═════ EXTRACTED ENTRIES ═════
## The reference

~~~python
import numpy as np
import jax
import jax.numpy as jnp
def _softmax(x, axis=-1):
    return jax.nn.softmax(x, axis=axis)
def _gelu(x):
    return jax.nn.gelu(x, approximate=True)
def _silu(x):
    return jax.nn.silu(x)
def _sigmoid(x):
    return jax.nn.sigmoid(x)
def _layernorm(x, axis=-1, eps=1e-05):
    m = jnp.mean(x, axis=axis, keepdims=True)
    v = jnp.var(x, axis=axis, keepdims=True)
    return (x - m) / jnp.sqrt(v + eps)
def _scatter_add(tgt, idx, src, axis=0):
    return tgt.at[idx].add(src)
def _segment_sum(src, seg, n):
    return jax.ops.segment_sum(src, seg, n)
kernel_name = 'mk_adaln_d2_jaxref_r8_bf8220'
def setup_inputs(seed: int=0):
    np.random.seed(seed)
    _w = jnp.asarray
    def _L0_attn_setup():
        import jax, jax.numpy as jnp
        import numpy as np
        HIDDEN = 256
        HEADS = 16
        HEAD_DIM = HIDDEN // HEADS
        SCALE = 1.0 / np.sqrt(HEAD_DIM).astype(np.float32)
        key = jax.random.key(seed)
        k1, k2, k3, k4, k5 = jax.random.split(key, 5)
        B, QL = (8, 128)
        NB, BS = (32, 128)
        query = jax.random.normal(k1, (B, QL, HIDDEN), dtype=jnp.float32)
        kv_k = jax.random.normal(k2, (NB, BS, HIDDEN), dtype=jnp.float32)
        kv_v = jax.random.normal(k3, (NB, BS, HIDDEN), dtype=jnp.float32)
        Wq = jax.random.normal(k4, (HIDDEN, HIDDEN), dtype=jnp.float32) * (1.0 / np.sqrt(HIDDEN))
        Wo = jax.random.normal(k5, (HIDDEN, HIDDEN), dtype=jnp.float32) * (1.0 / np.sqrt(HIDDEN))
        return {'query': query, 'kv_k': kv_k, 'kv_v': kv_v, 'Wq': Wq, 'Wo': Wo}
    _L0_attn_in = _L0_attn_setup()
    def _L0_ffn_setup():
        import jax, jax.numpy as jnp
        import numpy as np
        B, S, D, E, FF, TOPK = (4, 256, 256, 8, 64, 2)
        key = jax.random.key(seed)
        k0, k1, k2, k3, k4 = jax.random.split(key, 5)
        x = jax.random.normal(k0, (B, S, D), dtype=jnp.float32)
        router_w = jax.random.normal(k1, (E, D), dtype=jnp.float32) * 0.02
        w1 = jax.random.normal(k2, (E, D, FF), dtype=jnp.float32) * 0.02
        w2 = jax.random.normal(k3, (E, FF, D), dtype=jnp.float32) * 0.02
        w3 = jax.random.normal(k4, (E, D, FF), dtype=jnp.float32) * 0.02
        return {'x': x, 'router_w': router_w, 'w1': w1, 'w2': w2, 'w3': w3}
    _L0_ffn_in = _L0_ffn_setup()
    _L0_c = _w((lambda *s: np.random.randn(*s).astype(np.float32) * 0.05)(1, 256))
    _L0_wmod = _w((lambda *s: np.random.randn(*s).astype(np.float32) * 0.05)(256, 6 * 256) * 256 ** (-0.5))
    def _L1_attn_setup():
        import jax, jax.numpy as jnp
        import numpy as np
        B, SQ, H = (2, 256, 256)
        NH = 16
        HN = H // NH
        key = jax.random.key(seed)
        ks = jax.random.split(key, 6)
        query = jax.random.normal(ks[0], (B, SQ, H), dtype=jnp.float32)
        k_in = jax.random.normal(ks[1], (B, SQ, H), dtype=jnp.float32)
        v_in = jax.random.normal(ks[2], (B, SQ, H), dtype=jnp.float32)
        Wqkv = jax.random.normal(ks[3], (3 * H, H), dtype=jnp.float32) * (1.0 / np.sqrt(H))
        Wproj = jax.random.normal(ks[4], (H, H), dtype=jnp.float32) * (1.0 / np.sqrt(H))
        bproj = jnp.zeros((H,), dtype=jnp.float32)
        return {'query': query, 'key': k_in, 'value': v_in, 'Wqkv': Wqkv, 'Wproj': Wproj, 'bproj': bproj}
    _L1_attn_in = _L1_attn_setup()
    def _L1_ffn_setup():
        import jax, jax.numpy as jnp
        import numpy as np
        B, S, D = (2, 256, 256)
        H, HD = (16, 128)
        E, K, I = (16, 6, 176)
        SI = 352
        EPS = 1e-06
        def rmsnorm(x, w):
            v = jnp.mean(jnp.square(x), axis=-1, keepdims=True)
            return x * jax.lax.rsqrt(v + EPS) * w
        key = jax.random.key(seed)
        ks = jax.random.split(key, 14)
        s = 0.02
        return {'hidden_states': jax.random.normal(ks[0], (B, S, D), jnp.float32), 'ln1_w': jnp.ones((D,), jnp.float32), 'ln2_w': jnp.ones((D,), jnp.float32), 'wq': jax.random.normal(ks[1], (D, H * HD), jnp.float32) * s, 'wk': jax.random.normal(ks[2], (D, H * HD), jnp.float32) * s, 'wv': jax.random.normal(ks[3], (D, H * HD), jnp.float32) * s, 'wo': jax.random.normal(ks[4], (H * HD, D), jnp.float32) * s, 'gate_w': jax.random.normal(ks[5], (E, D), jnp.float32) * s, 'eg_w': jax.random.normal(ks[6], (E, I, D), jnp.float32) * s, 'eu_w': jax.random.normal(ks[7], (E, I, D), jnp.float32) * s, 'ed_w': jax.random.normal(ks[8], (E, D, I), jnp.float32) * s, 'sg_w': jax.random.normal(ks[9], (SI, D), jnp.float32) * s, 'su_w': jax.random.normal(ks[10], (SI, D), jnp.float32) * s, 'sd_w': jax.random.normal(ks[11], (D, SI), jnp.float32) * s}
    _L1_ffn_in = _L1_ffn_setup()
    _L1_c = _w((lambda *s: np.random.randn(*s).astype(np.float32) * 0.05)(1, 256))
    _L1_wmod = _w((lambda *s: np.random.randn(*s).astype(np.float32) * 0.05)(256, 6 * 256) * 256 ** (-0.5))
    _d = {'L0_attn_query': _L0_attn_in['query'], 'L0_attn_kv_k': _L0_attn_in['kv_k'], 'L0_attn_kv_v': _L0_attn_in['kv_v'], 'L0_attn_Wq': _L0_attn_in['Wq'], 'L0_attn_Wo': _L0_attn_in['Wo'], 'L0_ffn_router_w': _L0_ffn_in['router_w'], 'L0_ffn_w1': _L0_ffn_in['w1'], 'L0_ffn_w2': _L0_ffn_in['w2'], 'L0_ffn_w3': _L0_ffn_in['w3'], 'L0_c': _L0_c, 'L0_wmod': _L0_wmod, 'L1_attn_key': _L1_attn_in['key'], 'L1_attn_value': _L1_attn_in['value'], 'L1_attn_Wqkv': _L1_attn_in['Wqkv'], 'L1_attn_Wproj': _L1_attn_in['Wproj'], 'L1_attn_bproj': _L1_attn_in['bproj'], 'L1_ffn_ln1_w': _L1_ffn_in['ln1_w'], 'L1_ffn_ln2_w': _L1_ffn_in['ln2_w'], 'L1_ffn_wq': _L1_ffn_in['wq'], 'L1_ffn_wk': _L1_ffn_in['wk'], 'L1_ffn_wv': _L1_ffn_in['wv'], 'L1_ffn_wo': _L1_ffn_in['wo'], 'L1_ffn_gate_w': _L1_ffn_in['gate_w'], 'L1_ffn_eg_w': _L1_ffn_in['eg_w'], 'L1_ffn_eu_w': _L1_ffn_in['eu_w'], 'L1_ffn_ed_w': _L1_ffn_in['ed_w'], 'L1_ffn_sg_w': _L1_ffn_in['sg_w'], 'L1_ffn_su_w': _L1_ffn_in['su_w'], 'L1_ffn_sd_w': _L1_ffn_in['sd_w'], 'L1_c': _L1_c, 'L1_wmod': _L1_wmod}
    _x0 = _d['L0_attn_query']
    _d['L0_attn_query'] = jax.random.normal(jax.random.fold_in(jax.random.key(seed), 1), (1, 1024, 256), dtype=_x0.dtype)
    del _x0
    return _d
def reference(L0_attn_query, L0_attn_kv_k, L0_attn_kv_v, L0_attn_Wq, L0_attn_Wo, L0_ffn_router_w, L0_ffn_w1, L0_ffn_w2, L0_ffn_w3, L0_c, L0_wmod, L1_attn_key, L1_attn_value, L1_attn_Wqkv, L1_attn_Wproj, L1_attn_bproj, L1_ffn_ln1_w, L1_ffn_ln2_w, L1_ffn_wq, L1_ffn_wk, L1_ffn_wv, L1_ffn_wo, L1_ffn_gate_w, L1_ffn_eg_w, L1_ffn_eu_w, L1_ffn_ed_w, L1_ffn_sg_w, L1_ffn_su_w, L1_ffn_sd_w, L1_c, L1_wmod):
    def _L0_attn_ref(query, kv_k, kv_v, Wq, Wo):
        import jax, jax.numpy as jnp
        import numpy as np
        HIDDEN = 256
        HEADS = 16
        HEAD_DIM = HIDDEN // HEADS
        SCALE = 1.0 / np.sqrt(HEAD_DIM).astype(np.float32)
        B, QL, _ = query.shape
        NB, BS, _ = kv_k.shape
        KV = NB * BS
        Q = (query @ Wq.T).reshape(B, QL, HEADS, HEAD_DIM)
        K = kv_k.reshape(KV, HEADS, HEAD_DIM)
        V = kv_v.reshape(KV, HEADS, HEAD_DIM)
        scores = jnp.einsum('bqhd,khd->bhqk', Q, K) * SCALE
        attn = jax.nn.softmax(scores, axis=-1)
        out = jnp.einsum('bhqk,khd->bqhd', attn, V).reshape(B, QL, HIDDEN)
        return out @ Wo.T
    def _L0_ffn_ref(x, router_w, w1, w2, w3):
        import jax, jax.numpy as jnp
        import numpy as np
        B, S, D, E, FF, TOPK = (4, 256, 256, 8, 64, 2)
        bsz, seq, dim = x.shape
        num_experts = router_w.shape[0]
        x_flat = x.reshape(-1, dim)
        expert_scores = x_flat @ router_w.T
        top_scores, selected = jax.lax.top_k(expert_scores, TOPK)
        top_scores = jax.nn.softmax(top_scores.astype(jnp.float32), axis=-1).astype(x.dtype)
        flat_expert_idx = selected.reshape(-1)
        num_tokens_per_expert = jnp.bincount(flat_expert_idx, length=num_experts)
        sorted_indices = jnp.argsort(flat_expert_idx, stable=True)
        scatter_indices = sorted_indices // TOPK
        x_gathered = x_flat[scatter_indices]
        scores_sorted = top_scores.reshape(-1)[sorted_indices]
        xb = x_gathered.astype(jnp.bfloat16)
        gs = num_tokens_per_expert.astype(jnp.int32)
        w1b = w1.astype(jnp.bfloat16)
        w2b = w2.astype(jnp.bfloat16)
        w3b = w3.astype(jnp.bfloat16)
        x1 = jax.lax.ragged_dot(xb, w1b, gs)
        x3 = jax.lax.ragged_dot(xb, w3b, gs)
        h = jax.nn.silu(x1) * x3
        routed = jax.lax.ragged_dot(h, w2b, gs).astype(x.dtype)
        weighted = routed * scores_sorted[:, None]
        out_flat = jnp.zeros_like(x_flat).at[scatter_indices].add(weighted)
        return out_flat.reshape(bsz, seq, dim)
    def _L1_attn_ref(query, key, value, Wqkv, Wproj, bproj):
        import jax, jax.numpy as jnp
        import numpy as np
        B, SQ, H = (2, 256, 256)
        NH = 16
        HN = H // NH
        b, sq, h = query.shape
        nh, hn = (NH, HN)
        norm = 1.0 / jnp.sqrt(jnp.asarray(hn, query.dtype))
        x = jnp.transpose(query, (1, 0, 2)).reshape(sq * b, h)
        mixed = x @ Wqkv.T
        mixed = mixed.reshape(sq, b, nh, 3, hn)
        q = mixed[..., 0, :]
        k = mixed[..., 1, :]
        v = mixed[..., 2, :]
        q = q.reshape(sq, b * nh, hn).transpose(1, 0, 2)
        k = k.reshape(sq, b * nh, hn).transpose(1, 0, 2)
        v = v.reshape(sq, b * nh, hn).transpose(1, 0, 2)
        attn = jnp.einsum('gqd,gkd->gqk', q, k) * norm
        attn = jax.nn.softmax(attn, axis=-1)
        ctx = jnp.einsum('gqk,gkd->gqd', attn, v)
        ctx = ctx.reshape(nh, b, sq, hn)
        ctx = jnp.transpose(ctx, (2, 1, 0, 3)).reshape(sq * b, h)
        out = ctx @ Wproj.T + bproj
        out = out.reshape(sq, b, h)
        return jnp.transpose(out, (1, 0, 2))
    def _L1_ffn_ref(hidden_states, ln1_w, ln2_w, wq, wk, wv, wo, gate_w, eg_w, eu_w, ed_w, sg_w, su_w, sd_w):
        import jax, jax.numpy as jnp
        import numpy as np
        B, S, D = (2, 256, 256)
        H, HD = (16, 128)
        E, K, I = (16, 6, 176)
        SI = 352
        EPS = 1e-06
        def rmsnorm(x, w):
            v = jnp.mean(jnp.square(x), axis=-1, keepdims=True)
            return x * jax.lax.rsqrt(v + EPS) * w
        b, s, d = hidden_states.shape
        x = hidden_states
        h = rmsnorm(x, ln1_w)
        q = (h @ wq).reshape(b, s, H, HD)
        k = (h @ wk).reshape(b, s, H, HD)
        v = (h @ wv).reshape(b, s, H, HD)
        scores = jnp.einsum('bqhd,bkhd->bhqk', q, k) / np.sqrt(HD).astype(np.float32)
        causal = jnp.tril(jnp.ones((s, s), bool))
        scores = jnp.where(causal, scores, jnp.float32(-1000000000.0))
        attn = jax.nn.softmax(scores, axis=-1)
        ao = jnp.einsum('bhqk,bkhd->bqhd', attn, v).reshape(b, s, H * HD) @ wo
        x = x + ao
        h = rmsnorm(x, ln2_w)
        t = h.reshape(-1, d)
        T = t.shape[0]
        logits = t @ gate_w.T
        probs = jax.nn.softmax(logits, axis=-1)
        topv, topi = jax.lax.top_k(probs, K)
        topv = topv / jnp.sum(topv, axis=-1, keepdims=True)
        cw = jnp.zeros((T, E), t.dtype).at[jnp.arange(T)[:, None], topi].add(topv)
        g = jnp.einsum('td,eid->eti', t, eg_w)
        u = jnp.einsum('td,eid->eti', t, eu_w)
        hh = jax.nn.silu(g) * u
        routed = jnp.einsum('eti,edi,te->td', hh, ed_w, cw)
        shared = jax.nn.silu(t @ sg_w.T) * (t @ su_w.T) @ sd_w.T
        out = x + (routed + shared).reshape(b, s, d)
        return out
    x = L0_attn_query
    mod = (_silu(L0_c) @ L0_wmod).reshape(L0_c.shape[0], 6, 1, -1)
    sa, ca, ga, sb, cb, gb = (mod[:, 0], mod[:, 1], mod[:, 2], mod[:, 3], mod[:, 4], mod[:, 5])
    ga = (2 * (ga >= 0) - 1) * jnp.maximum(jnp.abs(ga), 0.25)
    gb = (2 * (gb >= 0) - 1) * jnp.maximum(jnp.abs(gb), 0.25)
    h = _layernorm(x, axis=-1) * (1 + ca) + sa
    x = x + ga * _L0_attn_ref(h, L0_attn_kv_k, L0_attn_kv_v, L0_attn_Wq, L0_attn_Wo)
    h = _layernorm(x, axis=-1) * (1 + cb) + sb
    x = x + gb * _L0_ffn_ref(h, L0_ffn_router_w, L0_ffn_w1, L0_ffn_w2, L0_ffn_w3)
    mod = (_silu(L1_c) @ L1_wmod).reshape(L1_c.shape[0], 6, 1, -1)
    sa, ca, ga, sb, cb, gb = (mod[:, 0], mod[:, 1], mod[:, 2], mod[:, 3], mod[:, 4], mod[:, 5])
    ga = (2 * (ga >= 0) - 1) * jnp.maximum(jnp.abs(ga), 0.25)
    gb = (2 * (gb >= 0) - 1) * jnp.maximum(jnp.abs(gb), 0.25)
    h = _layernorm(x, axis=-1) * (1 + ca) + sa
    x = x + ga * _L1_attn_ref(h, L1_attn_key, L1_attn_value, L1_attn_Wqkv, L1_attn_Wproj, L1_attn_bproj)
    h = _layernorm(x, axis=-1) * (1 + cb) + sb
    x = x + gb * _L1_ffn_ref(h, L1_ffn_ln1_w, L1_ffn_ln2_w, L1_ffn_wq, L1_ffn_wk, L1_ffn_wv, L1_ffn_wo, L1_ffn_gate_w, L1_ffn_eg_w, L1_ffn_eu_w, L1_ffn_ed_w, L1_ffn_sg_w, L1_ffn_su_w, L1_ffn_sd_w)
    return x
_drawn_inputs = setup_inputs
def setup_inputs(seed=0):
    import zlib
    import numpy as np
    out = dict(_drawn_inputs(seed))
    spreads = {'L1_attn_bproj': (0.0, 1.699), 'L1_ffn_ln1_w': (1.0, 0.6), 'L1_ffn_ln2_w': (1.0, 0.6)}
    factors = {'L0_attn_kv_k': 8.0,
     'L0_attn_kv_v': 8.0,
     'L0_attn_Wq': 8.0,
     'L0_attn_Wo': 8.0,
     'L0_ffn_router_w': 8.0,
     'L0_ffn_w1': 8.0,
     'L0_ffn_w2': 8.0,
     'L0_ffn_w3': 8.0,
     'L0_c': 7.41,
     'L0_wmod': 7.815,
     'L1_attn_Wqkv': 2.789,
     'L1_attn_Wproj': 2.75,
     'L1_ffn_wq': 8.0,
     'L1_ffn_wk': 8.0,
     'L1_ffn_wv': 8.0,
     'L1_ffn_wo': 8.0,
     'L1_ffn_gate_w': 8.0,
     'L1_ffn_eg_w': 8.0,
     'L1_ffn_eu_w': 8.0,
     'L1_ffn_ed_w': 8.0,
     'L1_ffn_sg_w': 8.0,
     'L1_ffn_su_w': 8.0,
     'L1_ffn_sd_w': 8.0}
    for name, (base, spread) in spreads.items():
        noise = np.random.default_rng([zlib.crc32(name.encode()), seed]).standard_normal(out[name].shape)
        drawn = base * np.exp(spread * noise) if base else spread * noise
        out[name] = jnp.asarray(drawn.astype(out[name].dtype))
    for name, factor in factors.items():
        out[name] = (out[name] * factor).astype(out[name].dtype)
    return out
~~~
═════
**WHAT IS BEING ASKED:**
Copy every line of the data that carries the word "None".

**FINISHED EXERCISE:**
        weighted = routed * scores_sorted[:, None]
        cw = jnp.zeros((T, E), t.dtype).at[jnp.arange(T)[:, None], topi].add(topv)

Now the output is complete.